Greece Wildfires Destroy Ancient Olive Tree That Was 2,500 Years Old
A historic, 2,500-year-old olive tree on the Greek island of Evia has been destroyed amid ongoing wildfires that have forced thousands of people to flee their homes.
Local resident Apostolis Panagiotou posted images of the tree on Twitter Sunday, showing it before and after the fires.
The tree, which was fertile and still producing olives, was so large that 10 people could fit along the diameter of its trunk, according to the Greek Reporter.
The ancient tree, located in the olive grove of Rovia, even featured in the writings of renowned Greek geographer, philosopher and historian Strabo, who lived about 2,000 years ago.
But images taken after fires ravaged the ancient olive grove in the north of the island show that the tree had been reduced to a hollowed out stump, with only fragments of its trunk remaining.
ΡΟΒΙΕΣ Ευβοίας: Ελιά…2500 χρόνων‼️
— apostolis panagiotou (@appanagiotou) August 8, 2021
Πριν και μετά την ΚΑΤΑΣΤΡΟΦΗ ‼️
Ελαιώνας ΠΑΠΑΔΟΠΟΥΛΟΥ‼️  pic.twitter.com/0wqeZ7hmUO
Catastrophic wildfires continue to rip through parts of the island—Greece's second largest, located just off the mainland to the northeast of Athens—having burned for more than six days.
Two main fire fronts have scorched thousands of hectares of pristine forest, as well as engulfing several villages, Reuters reported.
The wildfires have forced many locals to flee their homes, with the coastguard having already evacuated parts of the island, removing more than 2,000 people by sea.
Firefighters have been struggling to keep the blazes at bay with local officials warning that not enough help has been sent.
Giannis Kontzias, mayor of the municipality of Istiaia–Aidipsos in the north of the island told the Greek Reporter on Sunday: "Truth be told, we could have saved much more. I'm making a dramatic appeal [to the Greek authorities] to bring aircraft. Very few of them arrived yesterday, but they were inadequate."

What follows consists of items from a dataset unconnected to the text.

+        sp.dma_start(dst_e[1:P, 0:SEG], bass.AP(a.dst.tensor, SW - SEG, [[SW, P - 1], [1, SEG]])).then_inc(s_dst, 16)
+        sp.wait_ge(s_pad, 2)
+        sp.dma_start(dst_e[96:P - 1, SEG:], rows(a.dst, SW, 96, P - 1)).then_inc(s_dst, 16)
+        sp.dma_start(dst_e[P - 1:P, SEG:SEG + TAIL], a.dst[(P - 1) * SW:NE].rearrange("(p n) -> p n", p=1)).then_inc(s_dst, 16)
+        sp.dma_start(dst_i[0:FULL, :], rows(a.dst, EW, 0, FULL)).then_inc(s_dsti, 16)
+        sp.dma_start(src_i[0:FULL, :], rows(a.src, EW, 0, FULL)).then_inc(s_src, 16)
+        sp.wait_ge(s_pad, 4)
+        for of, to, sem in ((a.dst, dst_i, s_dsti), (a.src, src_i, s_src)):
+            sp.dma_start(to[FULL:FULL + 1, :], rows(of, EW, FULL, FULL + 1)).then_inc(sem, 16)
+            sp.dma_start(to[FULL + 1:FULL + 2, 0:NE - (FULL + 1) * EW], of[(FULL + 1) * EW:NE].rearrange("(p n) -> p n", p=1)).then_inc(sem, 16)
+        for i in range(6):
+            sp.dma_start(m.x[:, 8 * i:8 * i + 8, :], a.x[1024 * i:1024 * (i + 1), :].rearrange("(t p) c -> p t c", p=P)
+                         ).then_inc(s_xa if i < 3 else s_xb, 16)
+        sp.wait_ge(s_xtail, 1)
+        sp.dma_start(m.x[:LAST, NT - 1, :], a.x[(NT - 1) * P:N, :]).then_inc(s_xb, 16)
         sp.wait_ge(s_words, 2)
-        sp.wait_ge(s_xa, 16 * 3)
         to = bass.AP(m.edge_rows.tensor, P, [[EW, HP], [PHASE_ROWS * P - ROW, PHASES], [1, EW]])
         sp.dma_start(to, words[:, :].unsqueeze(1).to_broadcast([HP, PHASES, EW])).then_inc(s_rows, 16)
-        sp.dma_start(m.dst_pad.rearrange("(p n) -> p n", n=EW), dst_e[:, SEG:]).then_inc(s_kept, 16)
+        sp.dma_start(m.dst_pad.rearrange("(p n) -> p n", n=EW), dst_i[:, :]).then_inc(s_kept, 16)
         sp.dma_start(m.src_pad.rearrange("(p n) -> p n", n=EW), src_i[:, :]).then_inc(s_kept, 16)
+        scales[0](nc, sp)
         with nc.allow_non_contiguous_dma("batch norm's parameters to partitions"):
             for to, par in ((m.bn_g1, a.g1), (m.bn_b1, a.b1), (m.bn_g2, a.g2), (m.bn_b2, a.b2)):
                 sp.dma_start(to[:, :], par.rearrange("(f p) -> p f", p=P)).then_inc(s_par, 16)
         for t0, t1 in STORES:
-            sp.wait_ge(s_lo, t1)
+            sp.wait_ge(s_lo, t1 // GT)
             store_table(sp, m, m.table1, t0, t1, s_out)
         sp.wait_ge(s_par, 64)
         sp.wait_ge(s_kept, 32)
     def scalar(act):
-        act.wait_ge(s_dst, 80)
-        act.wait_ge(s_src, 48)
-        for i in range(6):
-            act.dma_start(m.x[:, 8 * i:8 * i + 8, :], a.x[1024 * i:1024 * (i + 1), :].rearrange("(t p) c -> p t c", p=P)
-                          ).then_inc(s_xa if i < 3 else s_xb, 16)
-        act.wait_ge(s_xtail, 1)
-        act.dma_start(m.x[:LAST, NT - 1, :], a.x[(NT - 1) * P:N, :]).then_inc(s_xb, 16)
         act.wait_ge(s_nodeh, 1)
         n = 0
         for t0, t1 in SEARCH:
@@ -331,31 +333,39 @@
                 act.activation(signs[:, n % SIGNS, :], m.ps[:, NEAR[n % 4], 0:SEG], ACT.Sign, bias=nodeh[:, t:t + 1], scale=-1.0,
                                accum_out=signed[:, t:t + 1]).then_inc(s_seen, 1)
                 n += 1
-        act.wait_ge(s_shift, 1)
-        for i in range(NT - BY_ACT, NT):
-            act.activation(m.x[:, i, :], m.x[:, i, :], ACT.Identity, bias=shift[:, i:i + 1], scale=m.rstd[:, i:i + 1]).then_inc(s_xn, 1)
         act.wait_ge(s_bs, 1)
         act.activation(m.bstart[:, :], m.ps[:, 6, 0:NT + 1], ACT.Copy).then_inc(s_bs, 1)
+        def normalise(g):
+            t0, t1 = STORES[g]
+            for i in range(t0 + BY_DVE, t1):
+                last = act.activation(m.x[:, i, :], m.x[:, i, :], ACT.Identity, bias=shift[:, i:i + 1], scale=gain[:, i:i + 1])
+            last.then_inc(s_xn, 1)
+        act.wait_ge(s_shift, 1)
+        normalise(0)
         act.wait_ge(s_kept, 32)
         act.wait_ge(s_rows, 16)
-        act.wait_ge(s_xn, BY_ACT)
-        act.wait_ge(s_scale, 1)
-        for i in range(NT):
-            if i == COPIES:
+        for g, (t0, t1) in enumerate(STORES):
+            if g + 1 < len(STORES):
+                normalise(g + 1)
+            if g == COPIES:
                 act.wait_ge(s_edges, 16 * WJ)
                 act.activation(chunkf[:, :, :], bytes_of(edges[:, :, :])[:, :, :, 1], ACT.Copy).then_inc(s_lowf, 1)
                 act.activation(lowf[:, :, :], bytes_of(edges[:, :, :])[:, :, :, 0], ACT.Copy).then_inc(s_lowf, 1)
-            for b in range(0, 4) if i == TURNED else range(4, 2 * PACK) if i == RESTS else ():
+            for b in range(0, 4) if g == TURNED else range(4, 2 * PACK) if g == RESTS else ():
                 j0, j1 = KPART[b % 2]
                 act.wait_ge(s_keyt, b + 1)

"One after the other our villages fall. One municipal unit after the other is being destroyed completely. What's saved has been saved by volunteers and the soul of the residents of this land. Our children will never see the environment and our land in the same way we saw it. We'll be struggling for decades to bring northern Evia back to what it used to be."

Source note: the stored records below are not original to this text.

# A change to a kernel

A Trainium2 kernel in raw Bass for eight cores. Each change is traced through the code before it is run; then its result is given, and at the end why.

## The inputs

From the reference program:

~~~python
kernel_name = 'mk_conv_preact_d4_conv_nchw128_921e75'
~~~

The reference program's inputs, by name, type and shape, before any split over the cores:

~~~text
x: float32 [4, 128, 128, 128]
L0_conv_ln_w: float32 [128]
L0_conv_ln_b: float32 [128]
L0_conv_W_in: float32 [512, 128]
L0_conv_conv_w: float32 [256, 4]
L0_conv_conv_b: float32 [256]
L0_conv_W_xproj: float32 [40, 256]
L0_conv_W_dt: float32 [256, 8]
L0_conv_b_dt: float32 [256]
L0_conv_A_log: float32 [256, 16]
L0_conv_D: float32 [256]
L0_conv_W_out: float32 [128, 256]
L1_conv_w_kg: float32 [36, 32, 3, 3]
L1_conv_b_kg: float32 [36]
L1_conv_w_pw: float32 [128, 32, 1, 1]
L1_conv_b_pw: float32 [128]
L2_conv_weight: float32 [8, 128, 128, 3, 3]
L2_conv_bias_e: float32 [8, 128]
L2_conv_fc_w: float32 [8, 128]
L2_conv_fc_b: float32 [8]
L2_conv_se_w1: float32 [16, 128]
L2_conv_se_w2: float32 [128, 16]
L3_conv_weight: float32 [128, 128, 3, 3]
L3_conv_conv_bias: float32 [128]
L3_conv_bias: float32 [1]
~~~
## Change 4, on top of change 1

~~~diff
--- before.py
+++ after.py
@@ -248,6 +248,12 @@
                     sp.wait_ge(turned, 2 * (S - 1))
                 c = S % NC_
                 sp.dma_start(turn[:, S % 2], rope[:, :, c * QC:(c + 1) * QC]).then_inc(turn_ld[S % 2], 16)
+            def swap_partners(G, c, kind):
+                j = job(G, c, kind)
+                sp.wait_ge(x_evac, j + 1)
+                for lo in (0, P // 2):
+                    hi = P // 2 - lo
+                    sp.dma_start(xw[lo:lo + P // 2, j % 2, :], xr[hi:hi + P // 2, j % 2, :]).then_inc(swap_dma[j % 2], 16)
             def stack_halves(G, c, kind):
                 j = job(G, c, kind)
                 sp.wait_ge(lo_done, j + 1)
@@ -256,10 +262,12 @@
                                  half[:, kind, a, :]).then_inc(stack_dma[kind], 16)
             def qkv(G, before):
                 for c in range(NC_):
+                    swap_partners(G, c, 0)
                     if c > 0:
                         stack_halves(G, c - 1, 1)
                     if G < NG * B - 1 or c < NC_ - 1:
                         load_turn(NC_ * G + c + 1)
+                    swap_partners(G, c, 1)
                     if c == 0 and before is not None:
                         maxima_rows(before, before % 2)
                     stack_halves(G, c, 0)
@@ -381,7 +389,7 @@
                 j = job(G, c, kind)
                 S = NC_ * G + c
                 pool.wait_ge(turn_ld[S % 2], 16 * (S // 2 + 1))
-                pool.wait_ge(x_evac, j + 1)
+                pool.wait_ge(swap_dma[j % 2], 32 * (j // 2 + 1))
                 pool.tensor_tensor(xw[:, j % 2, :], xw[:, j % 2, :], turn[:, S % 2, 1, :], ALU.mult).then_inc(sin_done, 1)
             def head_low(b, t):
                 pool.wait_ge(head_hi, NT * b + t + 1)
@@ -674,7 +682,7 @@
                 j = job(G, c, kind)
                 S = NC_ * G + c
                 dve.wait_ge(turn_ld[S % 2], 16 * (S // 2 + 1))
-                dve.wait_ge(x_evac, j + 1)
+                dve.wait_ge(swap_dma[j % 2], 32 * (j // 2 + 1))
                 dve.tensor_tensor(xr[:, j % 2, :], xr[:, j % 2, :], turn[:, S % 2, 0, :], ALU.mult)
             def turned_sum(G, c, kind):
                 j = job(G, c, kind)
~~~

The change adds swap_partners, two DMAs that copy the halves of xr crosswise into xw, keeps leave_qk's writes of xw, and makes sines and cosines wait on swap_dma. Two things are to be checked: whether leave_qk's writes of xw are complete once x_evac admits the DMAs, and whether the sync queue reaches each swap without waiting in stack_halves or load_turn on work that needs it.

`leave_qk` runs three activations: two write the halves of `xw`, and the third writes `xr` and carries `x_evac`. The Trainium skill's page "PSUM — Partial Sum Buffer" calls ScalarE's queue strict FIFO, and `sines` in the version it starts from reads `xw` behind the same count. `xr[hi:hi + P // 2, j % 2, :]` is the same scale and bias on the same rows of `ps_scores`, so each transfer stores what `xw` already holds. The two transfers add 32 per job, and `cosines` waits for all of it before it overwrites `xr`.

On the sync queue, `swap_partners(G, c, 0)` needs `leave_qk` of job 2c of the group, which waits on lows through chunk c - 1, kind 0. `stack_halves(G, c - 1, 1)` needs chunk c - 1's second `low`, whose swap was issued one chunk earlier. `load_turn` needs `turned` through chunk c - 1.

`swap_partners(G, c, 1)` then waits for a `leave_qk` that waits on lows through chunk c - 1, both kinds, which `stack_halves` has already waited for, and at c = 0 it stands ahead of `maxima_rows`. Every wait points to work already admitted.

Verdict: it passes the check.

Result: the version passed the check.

The fires in Evia come amid Greece's most severe heatwave in three decades, with temperatures in some parts of the country exceeding 113 degrees Fahrenheit, creating the perfect conditions for the blazes to spread.

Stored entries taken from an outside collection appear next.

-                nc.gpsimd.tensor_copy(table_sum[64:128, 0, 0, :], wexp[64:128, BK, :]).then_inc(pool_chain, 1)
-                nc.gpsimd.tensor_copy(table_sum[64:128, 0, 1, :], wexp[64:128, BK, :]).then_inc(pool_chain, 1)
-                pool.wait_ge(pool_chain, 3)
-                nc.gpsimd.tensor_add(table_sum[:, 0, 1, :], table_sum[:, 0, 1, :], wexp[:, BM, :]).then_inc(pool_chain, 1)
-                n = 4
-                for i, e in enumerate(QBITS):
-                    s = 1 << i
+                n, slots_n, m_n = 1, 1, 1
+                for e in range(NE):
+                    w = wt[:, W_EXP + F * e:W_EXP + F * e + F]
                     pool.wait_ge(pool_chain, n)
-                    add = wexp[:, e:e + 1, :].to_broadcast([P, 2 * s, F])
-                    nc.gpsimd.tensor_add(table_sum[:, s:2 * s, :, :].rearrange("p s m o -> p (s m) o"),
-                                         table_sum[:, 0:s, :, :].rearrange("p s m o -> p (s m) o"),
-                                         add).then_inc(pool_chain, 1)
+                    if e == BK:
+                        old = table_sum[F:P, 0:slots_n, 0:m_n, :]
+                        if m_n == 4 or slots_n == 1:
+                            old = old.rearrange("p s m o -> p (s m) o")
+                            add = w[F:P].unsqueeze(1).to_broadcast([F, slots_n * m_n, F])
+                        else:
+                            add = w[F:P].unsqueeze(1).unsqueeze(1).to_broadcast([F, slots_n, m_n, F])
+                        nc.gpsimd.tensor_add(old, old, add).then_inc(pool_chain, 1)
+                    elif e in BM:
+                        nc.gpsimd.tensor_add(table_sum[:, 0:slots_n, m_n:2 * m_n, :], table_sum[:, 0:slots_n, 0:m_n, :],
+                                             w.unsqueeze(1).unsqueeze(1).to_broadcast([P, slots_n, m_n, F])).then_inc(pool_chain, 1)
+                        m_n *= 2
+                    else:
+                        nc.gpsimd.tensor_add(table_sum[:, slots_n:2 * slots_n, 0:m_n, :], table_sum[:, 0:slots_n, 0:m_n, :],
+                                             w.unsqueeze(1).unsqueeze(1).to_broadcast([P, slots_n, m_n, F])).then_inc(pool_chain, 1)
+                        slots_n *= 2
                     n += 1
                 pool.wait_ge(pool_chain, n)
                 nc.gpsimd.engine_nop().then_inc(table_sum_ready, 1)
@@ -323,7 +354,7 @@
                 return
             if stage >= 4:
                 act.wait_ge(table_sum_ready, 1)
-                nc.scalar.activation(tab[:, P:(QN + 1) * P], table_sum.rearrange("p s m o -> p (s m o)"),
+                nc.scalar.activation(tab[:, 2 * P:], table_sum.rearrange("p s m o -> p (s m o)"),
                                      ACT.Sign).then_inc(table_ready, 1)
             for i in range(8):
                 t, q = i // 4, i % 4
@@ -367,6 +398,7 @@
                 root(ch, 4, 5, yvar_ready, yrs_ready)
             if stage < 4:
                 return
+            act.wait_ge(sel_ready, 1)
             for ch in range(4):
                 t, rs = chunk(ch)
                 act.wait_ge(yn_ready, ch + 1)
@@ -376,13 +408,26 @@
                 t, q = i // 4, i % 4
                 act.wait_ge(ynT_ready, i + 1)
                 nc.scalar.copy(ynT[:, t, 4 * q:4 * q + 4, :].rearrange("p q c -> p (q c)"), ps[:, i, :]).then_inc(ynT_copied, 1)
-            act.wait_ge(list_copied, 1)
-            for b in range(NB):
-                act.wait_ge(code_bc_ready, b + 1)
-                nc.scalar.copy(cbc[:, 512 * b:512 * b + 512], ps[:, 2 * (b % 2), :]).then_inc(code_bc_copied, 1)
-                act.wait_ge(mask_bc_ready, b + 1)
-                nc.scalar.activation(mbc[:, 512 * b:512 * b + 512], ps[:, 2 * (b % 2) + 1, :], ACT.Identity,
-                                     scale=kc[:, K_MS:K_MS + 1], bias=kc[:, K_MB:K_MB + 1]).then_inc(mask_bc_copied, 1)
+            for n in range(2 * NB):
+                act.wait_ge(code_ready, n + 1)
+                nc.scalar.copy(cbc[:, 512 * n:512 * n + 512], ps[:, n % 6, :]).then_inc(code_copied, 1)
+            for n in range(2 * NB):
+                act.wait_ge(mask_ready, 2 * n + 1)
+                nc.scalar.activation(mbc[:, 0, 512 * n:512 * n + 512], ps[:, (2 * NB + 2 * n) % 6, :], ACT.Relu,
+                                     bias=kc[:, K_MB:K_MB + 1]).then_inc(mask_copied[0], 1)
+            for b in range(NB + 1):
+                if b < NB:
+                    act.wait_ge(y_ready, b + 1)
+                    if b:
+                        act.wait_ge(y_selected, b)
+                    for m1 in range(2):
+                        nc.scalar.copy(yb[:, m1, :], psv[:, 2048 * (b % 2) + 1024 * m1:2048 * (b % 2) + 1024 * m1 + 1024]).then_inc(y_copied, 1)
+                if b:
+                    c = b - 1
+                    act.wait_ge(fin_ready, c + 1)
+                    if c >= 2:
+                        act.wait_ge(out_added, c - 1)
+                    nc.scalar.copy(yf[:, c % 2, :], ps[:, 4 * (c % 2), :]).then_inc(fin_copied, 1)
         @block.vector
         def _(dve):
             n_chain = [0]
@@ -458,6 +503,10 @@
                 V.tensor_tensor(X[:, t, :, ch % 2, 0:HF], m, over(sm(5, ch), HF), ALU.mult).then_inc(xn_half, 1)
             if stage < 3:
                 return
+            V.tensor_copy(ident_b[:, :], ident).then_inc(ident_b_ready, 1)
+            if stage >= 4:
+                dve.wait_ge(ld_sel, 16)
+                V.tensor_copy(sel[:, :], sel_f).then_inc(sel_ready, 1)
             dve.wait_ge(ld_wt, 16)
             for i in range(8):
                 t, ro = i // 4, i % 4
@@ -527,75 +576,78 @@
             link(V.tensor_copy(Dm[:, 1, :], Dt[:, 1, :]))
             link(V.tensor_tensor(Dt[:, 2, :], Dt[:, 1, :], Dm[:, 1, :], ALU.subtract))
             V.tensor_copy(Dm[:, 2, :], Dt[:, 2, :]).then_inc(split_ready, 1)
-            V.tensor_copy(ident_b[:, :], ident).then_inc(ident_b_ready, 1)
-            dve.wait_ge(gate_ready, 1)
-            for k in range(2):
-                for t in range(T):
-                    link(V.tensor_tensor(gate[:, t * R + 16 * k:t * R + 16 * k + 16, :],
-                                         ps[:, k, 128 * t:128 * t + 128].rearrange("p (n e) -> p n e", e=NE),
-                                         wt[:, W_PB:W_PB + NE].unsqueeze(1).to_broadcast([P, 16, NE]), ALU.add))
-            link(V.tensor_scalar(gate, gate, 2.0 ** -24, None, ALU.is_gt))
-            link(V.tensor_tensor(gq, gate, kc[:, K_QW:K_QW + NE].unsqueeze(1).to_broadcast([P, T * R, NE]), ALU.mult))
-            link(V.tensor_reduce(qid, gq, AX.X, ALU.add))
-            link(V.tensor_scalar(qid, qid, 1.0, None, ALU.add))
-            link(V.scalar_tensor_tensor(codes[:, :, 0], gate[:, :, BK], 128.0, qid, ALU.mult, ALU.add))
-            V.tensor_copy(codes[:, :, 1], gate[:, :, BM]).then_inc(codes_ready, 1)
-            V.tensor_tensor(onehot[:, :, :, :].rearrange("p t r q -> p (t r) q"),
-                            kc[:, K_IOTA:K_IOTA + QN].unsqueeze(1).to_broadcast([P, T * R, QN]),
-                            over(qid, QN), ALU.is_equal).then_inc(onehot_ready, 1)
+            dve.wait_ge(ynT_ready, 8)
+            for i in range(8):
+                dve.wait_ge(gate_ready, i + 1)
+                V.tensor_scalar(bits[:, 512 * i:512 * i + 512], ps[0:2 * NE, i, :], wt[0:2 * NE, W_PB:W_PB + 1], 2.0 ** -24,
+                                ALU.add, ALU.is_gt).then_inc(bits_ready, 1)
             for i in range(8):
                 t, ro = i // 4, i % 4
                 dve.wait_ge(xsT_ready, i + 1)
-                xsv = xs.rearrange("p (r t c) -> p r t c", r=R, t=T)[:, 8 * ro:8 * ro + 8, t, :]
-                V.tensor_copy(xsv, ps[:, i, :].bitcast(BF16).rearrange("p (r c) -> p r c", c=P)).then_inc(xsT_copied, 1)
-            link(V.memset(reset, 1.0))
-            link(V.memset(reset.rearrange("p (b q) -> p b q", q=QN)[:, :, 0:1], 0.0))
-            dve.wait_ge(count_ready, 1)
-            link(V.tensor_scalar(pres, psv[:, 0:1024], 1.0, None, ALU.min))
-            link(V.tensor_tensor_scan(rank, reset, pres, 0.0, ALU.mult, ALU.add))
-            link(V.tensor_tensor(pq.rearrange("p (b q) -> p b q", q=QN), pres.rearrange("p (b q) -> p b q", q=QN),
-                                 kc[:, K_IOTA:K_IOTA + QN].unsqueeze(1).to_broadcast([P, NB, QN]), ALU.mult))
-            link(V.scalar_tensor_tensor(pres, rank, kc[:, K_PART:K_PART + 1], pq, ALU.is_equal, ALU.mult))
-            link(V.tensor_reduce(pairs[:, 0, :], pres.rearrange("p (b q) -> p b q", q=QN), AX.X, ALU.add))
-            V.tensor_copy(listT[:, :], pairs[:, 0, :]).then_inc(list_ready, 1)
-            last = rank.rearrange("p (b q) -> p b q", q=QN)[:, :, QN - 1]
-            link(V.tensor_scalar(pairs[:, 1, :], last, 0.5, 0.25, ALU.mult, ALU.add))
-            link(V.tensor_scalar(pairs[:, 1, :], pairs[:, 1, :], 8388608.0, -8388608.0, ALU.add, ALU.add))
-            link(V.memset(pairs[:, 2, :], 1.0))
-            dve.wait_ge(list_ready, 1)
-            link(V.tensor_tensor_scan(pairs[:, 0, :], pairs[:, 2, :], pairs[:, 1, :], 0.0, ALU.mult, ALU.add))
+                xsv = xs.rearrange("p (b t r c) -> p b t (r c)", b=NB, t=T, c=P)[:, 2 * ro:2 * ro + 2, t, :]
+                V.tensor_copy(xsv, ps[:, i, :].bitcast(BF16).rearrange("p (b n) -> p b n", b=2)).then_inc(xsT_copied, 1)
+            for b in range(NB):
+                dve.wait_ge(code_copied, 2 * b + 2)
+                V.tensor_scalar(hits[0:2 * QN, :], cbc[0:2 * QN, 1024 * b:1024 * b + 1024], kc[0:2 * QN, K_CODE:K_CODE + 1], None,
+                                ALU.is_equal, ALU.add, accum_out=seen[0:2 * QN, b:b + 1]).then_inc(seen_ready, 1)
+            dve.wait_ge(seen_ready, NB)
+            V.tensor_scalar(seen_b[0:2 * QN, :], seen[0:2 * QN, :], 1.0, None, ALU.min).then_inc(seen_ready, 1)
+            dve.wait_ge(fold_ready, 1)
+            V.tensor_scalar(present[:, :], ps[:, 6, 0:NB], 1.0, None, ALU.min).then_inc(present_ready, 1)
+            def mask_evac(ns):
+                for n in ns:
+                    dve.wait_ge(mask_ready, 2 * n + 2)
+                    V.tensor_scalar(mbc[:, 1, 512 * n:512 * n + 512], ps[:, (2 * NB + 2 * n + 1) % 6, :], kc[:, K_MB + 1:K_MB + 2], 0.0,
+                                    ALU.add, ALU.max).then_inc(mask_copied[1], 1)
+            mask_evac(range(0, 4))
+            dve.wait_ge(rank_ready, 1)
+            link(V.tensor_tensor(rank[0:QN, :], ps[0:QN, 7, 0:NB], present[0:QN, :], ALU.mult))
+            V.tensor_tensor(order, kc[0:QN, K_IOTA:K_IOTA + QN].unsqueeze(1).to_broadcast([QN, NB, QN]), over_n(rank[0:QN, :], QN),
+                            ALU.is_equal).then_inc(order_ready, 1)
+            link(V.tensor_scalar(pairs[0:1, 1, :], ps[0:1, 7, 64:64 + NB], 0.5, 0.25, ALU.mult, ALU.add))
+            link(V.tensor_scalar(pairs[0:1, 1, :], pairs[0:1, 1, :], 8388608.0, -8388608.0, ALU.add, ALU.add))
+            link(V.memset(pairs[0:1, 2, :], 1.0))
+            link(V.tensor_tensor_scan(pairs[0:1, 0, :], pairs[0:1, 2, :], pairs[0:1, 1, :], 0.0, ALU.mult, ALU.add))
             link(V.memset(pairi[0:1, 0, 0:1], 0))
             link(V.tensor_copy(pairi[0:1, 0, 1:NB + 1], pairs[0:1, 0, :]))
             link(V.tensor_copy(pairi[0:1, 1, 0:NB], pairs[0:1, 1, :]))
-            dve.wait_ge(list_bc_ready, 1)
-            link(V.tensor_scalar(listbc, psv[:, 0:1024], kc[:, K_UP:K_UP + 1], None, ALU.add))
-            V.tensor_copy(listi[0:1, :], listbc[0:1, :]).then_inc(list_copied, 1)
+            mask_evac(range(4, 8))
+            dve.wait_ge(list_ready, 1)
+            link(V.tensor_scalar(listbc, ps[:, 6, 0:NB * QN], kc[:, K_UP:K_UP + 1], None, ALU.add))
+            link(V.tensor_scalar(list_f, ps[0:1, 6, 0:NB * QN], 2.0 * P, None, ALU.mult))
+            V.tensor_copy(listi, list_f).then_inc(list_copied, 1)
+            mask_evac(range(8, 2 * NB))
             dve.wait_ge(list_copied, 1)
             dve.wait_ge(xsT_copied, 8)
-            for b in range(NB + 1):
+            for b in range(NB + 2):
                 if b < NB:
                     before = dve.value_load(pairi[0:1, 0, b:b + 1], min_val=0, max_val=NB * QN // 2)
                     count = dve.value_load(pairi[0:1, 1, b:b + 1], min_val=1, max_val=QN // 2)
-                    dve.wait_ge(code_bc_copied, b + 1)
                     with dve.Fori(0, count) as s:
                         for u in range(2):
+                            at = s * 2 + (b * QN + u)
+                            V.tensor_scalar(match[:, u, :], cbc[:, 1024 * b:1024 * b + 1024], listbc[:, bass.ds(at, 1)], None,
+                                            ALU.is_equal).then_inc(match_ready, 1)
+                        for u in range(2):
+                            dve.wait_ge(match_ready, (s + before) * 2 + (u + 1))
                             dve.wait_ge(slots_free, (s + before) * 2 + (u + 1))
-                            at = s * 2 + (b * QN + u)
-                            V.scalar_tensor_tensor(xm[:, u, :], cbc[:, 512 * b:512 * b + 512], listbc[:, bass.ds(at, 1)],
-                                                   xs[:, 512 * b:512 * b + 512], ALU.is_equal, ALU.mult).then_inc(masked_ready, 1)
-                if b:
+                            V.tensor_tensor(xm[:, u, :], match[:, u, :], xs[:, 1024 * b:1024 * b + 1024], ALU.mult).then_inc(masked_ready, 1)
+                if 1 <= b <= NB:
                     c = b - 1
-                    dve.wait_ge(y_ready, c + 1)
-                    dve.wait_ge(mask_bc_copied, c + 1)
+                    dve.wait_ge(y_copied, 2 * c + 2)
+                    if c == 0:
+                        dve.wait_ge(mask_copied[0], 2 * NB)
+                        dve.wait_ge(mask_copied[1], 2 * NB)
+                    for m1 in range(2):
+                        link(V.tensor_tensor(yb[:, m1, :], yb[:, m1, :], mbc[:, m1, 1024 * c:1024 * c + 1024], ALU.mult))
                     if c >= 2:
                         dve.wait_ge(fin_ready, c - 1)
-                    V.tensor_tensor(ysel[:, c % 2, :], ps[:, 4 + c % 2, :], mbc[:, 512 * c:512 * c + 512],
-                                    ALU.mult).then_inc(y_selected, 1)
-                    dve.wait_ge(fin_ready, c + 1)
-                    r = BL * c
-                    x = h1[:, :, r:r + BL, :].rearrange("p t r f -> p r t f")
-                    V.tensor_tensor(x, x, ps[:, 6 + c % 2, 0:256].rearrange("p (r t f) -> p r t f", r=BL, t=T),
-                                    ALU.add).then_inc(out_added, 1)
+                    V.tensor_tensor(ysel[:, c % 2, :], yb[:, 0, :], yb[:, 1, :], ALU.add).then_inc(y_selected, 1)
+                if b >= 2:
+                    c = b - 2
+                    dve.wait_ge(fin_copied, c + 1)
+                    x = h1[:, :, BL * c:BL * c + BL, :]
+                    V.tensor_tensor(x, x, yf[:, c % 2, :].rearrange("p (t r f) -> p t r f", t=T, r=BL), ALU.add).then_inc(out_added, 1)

Several wildfires have broken out in the country over the past few days, including blazes just outside of the capital, Athens.
One resident of Evia, who gave her name as Mina, told Reuters after she had boarded a rescue ferry at the town of Pefki: "[It's] like a horror movie. But now this is not the movie, this is real life, this is the horror that we have lived with for the last week."